Además, los españoles también estaban nueve puntos por debajo del promedio de los países europeos que apoyan una mayor inversión en defensa. Apenas un 55% piensa que se debería gastar más dinero en defensa en la UE frente a un 64% entre el conjunto de países comunitarios. Del mismo modo, a la hora de marcar prioridades presupuestarias, el fortalecimiento de la defensa y la seguridad europea solo es apoyado por un 14% de los españoles, la cifra menor de los 27 países.
Todo ello puede jugar en contra de Vox. Distintas encuestas coinciden en que la formación ultra ha frenado su ascenso y empieza a perder impulso, con trasvase de voto hacia el Partido Popular y con síntomas de agotamiento en territorios como Andalucía tras no cumplir sus expectativas en Castilla y León. Ese frenazo coincide, además, con un momento de máxima fricción tras la ofensiva sobre Irán, que ha abierto una brecha evidente: una mayoría social que no respalda militarmente a Estados Unidos e Israel y un Vox que sí lo hace.
Vox quiere ser el alumno aventajado de Trump
De todos ellos, Trump aparece como el mayor peligro.
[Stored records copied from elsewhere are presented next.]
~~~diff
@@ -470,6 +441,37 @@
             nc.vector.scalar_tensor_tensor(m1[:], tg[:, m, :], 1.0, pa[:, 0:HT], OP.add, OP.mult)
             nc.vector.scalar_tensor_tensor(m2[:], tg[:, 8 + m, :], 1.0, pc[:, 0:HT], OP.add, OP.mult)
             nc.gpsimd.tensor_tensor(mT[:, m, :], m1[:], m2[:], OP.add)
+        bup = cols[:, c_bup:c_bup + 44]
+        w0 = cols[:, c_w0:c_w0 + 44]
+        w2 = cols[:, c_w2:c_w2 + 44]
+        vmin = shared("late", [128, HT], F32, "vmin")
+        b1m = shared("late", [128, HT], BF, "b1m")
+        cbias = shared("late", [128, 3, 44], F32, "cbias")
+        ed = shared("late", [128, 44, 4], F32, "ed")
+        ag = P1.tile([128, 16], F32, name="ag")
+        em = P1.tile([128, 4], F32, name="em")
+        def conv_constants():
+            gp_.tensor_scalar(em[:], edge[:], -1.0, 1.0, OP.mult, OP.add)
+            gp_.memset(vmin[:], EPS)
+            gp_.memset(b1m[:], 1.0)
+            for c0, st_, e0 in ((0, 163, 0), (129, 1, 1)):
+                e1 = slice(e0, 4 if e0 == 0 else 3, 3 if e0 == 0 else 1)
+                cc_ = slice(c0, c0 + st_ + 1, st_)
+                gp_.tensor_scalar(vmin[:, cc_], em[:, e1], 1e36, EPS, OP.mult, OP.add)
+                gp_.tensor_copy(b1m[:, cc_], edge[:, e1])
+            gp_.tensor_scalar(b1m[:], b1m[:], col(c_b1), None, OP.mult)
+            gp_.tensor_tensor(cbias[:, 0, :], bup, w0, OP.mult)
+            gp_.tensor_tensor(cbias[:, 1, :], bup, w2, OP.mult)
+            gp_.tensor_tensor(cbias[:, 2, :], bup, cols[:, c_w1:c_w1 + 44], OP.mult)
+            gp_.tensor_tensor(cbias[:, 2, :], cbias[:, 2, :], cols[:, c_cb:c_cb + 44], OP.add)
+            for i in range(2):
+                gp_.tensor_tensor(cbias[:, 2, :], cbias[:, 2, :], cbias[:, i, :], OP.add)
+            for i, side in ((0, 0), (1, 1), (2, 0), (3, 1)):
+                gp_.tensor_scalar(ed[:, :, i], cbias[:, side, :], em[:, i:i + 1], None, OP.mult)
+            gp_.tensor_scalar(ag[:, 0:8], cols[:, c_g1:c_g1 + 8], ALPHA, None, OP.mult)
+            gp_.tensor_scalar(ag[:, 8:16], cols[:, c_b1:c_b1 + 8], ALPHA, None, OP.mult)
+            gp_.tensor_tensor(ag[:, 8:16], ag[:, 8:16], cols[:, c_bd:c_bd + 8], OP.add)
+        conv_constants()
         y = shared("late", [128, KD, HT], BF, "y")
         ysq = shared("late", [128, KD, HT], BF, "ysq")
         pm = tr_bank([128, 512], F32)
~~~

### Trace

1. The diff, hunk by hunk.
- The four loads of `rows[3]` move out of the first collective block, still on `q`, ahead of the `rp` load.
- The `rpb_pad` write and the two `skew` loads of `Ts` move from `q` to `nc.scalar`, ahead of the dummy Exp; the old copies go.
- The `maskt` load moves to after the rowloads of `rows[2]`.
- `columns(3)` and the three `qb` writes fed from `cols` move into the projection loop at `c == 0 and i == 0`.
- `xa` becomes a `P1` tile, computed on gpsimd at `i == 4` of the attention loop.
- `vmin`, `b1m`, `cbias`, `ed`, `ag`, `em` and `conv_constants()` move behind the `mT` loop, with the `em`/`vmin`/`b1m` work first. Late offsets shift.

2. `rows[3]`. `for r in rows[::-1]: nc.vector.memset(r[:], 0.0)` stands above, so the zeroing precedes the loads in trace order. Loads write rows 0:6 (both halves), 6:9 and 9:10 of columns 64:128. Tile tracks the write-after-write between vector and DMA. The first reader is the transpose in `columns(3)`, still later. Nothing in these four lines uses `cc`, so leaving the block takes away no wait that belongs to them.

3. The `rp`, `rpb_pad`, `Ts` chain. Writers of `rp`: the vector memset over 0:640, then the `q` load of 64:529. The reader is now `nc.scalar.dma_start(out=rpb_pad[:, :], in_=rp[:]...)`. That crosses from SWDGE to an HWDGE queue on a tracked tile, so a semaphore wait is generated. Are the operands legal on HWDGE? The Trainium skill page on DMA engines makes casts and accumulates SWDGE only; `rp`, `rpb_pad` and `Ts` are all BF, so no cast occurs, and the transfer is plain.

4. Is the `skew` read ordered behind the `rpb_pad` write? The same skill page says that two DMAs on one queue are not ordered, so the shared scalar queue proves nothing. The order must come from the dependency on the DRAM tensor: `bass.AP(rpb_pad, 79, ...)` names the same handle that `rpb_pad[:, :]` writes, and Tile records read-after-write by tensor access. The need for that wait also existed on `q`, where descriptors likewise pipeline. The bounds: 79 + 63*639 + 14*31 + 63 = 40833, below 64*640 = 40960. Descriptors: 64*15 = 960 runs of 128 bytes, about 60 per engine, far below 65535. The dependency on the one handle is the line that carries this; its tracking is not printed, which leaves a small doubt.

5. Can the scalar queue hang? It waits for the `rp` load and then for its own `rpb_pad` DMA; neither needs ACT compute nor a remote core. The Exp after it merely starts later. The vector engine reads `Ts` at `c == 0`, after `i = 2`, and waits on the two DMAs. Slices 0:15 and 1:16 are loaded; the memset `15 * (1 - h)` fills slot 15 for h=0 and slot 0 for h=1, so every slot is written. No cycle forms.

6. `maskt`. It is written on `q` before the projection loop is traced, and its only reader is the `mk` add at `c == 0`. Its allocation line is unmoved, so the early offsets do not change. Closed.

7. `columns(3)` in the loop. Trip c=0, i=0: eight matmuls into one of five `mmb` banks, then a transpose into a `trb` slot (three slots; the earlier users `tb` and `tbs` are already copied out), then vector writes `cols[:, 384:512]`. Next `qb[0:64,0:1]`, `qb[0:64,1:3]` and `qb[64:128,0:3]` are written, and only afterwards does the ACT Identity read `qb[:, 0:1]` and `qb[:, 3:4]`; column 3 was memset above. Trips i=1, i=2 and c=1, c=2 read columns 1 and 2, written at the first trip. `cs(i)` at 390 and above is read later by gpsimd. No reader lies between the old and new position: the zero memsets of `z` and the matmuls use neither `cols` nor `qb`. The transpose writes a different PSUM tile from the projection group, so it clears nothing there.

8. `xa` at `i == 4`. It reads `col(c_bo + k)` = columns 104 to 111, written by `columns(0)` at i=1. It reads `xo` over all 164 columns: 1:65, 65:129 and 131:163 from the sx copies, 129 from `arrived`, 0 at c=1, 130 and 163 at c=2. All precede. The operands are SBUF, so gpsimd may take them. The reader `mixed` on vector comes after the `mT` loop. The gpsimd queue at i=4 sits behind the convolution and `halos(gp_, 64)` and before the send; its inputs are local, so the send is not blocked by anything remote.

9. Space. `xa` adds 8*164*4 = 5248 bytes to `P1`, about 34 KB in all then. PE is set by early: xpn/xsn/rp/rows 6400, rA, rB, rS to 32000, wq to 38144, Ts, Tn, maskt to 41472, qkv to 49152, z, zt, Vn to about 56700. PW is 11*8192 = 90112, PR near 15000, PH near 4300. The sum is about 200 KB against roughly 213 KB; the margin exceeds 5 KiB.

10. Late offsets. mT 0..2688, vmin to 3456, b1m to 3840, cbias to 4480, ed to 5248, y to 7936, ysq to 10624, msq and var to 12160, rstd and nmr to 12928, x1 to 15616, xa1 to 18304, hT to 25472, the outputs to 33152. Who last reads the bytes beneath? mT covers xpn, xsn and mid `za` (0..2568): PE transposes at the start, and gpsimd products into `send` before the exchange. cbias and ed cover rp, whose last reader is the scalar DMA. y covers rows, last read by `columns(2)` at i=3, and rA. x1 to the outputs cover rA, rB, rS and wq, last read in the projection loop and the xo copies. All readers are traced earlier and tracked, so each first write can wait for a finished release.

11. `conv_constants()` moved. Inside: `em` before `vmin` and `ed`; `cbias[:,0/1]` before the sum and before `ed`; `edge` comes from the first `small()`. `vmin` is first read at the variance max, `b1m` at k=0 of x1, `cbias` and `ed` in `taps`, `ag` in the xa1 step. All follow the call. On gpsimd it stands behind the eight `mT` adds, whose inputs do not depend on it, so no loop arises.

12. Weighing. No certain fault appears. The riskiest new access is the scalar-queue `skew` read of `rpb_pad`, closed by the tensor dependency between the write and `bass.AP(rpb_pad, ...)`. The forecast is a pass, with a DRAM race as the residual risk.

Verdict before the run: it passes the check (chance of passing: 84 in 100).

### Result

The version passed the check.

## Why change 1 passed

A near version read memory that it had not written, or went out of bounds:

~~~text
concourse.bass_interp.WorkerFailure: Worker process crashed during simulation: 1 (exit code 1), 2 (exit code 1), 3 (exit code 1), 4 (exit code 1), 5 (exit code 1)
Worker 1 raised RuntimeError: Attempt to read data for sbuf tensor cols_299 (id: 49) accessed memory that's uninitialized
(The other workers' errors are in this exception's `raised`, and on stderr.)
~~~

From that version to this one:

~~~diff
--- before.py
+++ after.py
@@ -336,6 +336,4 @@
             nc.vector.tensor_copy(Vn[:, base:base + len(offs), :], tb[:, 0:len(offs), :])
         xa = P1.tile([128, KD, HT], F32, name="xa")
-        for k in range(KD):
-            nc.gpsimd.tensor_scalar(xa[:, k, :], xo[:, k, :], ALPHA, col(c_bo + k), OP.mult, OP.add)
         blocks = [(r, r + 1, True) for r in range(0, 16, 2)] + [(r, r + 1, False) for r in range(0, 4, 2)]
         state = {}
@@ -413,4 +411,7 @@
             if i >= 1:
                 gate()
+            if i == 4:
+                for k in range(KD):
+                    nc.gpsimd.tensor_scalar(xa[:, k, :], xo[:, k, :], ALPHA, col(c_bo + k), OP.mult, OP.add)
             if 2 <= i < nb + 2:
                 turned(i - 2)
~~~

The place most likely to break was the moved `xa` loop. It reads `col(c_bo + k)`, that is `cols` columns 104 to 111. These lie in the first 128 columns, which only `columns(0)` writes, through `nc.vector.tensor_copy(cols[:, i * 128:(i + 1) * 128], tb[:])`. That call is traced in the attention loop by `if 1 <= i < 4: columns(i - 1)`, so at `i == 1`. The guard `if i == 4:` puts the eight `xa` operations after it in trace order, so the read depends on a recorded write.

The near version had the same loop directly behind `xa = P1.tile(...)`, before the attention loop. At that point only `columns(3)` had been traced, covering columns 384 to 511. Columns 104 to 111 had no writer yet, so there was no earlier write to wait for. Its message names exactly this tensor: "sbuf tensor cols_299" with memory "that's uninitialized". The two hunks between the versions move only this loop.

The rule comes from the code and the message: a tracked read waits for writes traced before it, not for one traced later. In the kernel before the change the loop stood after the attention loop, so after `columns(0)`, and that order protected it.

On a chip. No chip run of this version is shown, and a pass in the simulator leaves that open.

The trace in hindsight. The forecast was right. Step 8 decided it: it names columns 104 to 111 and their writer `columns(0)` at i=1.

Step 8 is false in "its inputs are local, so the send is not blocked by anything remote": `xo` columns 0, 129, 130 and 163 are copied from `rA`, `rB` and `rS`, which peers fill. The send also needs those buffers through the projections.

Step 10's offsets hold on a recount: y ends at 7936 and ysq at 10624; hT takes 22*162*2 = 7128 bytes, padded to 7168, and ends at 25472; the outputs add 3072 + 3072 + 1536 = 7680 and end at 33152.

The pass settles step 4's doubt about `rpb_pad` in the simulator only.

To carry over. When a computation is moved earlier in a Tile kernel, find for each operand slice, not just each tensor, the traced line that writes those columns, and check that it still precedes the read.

Según una reciente encuesta de 40dB. para El País y la Cadena Ser, para el 81% de los encuestados Trump supone la principal amenaza para la paz mundial, por delante de Putin, con un 79,3%, y de Netanyahu, con un 71,2%. En el caso de Trump, además, el deterioro lo refleja también un sondeo de YouGov de enero: le daba en España sólo un 19% de opinión favorable frente a un 77% en contra.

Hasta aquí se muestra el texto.